- Born: October 31, 1933 Tokyo Prefecture, Empire of Japan
- Died: September 30, 2014 (aged 80) Tokyo, Japan
- Occupations: Actor; voice actor; narrator;
- Years active: 1956–2014
- Agent: 81 Produce
- Height: 172 cm (5 ft 8 in)

= Iemasa Kayumi =

Japanese actor (1933-2014)

Iemasa Kayumi (家弓 家正, Kayumi Iemasa) was a Japanese actor, voice actor and narrator from the Tokyo Metropolitan area.

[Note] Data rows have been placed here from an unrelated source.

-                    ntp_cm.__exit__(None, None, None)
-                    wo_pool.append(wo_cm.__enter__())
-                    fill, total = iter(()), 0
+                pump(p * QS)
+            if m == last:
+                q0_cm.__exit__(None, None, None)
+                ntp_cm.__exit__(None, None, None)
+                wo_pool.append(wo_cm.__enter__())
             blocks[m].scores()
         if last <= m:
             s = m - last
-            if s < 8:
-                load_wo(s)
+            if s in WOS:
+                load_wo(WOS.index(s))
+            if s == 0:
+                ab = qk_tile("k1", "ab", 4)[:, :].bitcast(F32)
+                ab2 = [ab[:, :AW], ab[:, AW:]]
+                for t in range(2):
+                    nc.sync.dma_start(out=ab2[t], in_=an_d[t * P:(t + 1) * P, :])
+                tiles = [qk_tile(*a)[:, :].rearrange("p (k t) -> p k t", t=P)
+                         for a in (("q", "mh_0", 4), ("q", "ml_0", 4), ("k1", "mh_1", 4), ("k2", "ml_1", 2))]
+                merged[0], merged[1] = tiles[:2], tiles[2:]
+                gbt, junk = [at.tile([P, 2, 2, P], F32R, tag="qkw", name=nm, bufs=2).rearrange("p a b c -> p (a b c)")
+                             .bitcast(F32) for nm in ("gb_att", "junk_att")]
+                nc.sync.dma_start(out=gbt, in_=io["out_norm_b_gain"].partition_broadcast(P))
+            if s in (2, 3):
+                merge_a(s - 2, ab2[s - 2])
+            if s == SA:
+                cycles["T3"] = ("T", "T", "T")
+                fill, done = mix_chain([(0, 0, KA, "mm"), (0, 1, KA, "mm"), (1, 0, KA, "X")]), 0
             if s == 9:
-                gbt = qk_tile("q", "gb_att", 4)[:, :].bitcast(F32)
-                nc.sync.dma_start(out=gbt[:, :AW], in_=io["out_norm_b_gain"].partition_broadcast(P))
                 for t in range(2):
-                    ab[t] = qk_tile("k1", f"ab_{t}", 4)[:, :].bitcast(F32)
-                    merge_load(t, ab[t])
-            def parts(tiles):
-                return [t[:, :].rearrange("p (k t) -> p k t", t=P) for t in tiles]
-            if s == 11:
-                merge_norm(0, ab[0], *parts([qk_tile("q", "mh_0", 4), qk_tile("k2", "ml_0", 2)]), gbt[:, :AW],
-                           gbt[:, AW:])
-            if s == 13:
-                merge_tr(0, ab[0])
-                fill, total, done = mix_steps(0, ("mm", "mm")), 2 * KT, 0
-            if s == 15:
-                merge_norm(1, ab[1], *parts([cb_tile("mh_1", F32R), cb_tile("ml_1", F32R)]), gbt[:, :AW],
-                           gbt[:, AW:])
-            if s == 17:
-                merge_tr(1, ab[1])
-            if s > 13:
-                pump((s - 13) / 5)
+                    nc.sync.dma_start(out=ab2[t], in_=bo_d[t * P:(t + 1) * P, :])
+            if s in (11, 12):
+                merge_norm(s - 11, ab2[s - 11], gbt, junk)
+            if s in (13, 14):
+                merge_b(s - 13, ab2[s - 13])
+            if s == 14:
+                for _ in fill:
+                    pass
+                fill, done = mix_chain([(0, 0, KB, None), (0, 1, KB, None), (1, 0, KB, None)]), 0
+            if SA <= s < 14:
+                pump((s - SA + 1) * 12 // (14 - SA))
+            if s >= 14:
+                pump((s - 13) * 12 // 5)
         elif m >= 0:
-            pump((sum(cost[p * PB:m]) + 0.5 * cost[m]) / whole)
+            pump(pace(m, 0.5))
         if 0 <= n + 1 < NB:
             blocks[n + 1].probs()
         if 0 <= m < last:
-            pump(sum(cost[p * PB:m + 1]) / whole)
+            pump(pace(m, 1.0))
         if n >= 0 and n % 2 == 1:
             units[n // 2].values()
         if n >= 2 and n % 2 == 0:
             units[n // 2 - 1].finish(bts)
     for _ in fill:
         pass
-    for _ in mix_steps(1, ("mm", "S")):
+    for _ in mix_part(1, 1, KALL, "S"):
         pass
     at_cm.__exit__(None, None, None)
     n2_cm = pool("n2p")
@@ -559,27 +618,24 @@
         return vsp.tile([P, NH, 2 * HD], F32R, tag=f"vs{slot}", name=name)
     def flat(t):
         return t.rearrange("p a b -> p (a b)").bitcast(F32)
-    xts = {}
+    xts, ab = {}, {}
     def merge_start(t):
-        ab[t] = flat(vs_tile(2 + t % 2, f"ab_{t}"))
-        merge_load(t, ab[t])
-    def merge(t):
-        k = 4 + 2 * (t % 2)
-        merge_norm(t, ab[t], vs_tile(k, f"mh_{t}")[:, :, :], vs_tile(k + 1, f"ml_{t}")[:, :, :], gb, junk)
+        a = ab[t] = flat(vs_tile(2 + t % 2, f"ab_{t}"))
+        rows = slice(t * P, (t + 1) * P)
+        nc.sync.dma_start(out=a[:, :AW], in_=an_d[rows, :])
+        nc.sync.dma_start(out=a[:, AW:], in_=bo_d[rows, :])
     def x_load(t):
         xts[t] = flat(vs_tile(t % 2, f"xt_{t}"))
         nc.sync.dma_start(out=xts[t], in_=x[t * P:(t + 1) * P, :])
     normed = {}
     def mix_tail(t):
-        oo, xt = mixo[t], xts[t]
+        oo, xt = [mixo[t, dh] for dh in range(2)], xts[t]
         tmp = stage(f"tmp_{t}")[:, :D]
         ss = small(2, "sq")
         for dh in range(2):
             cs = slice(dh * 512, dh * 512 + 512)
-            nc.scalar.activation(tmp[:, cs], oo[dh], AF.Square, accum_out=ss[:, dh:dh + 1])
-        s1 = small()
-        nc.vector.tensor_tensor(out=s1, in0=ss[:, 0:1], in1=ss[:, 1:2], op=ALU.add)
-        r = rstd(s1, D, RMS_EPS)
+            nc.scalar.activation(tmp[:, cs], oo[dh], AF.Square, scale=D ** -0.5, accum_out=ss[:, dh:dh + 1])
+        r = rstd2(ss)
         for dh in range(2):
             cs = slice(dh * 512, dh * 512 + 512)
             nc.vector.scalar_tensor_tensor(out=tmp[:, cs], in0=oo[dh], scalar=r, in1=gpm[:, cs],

He was the official voice-over actor for Frank Sinatra and Donald Sutherland.

==Biography==
Kayumi was born in Tokyo Prefecture and moved to Kagoshima Prefecture when he was a boy because of wartime evacuation. He entered Kagoshima Prefectural Daini-Kagoshima Middle School. Due to educational reform in occupied Japan, Daini-Kagoshima Middle School became Kagoshima Prefectural Konan High School. He studied at Kagoshima Konan High School and was in drama club. Because he came to aspire to an actor during his high school life, he went to Tokyo and learned at the acting school, Butai Geijutsu Gakuin (Theater Art College, :ja:舞台芸術学院). He became an actor of shingeki and then also worked as a voice actor since 1956.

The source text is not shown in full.